VON SCHIRACH: Das berühmte Stift Klosterneuburg, dieses bekannte Kloster, diente zur Aufnahme von Kunstsammlungen unseres kunsthistorischen Museums.
MR. DODD: Ja, welche Entschuldigung hatten Sie damals für die Beschlagnahme des Klosters?
VON SCHIRACH: Ich kann darüber nicht mehr genaue Angaben machen, ich glaube, daß es sehr schwach belegt war, daß das Riesengebäude nicht ausgenutzt war und daß wir für die Staatliche Weinbauschule dringend eine Erweiterung unseres Versuchsgeländes brauchten; und so ist es, glaube ich, zu dieser Beschlagnahmung gekommen.

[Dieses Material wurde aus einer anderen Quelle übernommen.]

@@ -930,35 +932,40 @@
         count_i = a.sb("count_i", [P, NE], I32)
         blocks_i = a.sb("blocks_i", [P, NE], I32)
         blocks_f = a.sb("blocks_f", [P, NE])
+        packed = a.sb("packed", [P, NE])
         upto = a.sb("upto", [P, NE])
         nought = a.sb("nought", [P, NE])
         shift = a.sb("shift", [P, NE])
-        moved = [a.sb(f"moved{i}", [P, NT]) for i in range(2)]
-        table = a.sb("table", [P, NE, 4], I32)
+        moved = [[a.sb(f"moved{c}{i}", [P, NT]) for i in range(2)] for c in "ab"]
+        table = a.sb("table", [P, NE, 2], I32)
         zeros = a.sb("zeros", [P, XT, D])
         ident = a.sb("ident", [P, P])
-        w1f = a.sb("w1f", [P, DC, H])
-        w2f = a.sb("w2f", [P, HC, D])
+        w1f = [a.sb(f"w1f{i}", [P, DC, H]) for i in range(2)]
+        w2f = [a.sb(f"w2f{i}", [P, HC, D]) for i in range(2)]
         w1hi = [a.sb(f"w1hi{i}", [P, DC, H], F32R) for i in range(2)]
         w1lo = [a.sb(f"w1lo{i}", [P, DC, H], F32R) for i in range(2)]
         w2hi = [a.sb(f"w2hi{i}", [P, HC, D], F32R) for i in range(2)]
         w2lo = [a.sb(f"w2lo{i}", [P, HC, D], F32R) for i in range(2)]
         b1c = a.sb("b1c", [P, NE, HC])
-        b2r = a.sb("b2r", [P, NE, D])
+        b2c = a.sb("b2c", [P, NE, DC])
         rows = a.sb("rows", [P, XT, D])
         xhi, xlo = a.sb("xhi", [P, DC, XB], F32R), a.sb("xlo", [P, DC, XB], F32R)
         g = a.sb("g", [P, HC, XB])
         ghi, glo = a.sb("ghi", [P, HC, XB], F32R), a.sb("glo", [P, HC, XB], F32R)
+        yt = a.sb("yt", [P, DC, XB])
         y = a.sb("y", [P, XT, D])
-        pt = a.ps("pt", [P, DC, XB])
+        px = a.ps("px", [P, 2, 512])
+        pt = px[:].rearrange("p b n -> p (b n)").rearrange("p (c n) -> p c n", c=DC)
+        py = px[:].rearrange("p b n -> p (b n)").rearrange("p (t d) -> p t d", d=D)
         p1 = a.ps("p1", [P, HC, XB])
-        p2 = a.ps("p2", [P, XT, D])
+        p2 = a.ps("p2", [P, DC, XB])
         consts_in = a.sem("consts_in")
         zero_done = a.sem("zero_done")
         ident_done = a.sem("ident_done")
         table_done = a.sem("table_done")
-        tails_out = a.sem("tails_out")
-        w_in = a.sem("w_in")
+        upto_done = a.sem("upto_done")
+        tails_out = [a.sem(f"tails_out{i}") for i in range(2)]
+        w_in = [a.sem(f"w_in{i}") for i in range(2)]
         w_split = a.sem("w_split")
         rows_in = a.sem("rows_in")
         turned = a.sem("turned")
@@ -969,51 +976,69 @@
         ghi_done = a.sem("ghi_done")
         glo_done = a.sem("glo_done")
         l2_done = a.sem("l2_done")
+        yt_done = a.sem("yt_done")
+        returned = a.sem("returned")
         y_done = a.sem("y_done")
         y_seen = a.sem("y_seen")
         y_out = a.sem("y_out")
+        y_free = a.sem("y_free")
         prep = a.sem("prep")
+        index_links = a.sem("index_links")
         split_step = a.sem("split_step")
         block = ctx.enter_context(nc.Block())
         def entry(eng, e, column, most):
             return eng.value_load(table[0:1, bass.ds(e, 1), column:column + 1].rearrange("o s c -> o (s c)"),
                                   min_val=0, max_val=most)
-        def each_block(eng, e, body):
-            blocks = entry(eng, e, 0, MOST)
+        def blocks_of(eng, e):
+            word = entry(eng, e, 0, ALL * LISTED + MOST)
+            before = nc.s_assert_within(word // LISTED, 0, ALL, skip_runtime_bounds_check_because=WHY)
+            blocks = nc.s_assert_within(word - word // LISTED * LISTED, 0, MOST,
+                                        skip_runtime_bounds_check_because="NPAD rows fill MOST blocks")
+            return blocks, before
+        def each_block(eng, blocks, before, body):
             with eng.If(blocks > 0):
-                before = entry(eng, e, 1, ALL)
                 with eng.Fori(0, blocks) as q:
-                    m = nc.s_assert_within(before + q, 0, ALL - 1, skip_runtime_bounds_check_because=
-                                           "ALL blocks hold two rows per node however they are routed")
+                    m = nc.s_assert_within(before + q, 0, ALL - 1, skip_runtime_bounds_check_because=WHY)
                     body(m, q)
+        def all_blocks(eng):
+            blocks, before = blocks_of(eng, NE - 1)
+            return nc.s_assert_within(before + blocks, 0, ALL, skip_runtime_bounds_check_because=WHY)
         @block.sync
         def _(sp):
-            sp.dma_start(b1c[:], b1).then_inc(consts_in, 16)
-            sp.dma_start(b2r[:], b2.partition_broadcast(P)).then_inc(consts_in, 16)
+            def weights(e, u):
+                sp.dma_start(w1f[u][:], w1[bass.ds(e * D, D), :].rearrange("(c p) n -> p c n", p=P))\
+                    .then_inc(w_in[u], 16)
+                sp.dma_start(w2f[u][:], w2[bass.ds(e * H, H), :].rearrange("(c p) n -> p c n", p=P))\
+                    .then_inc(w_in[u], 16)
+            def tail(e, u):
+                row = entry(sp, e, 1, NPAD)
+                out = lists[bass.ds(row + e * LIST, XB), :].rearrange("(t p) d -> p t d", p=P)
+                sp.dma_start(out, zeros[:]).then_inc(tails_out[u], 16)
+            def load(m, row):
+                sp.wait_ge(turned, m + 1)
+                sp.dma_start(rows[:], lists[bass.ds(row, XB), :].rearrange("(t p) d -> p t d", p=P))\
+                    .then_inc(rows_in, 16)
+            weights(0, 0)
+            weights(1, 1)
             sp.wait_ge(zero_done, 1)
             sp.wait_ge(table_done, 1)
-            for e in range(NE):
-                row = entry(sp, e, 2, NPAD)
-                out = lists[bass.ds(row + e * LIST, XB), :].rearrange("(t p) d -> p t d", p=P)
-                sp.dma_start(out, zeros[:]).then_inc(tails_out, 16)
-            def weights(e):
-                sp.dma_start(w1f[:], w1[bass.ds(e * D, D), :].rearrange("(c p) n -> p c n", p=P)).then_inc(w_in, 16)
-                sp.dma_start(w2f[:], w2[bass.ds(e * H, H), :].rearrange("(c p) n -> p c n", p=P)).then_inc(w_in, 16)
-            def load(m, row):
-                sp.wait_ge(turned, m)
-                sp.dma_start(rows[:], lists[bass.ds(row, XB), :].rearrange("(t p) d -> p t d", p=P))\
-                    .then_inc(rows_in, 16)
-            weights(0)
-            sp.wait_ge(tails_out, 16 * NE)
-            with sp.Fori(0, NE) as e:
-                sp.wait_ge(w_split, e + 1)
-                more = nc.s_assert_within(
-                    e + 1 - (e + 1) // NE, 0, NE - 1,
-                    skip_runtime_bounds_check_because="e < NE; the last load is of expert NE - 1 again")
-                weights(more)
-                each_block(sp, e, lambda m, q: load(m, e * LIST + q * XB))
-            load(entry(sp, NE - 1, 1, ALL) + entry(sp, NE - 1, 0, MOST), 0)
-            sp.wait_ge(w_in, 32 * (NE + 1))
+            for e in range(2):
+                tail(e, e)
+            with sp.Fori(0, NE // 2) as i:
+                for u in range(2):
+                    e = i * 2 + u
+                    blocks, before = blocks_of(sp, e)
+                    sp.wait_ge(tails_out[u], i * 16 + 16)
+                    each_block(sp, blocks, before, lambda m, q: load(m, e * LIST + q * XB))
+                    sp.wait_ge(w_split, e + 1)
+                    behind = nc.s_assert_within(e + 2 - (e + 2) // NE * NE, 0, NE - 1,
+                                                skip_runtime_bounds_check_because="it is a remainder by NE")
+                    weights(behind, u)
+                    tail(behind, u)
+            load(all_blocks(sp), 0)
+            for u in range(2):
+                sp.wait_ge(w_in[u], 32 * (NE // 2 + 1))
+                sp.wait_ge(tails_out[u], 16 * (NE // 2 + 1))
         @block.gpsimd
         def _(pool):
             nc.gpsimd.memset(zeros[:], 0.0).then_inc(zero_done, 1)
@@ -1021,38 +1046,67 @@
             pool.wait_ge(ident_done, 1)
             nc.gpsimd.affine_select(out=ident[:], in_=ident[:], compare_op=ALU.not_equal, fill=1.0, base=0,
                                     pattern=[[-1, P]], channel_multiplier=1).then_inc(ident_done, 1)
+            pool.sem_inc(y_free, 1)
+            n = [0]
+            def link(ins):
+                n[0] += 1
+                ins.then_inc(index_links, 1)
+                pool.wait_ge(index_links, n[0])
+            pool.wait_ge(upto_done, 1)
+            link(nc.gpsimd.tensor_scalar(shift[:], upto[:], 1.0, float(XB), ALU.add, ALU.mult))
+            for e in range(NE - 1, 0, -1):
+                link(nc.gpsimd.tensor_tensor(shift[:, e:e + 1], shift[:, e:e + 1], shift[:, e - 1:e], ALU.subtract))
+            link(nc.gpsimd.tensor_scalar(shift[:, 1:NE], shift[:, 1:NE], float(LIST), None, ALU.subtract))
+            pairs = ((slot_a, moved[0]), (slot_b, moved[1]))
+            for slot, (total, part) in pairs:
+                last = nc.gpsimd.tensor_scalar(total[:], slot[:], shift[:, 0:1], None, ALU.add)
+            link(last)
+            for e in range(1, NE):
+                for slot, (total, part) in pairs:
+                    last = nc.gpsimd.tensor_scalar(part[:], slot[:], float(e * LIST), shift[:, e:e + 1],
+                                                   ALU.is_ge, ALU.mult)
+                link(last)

MR. DODD: Gut. Ich will Sie nun bitten, einen Blick auf Dokument 3927-PS zu werfen. Ich möchte, daß Sie dabei daran denken, daß Sie heute früh aussagten, Sie hätten der Beschlagnahme von Kirchen und von Kirchengut in Österreich ein Ende gesetzt. Wenn Sie sich dieses Dokument ansehen, möchte ich, daß Sie sich Ihre Aussage in Erinnerung rufen.
VORSITZENDER: Haben Sie M-25 als Beweisstück angeboten oder nicht?
MR. DODD: Ich möchte es tun, Herr Präsident, es ist US-861; und dieses Dokument 3927-PS wird US- 862.